As duas professoras, que não revelaram seus verdadeiros nomes, consideram-se "instrutoras de dança" e não "dançarinas", devido à conotação negativa da palavra em árabe.
"Transformamos a dança em um esporte", diz uma delas, que se apresenta como Ouni nas redes sociais.
"As sauditas gostam de se divertir e aproveitar a vida, mas sempre dentro dos limites da religião e da decência", destaca. É como uma "festa entre mulheres", "uma maneira de liberar o estresse", aprofunda sua colega, Roro.
"Só dou aulas para mulheres em salas exclusivamente femininas, mas mesmo nesse ambiente sempre há o medo de que uma participante grave e divulgue o vídeo", afirma uma terceira instrutora, sob anonimato.
As três mulheres possuem contas no Instagram, mas só publicam fotos e vídeos sem rostos. No estúdio de dança, o uso de telefones é estritamente controlado para evitar a divulgação de imagens.
- Força -
As mulheres estiveram afastadas durante muitos anos de qualquer prática esportiva no reino conservador.
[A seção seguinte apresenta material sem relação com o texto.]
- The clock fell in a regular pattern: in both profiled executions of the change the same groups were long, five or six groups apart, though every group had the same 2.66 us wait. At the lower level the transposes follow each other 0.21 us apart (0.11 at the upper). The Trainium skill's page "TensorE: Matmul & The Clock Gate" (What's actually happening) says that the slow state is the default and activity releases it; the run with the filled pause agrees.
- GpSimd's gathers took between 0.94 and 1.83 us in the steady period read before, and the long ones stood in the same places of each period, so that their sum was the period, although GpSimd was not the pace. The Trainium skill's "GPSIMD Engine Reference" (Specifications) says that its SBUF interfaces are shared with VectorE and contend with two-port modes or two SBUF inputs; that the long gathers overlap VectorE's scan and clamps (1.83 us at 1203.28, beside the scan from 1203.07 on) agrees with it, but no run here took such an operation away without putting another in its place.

Sob o impulso do príncipe herdeiro Mohammed bin Salman, de 40 anos, o reino revogou algumas das rigorosas leis impostas às mulheres, como a proibição de dirigir e a obrigação de usar abaya e véu, mas, de maneira geral, a população permaneceu conservadora.
A dança do ventre "não vem da península arábica e é mais provocante do que as danças regionais", explica Lisa Urkevich, professora de musicologia e etnomusicologia na Universidade de Georgetown.
"Por isso, algumas famílias podem não querer que uma jovem a pratique", acrescenta. Mas a Arábia Saudita é um país grande, com opiniões diversas e, mesmo "dentro de uma mesma família, as opiniões sobre a dança e as mulheres podem variar", destaca.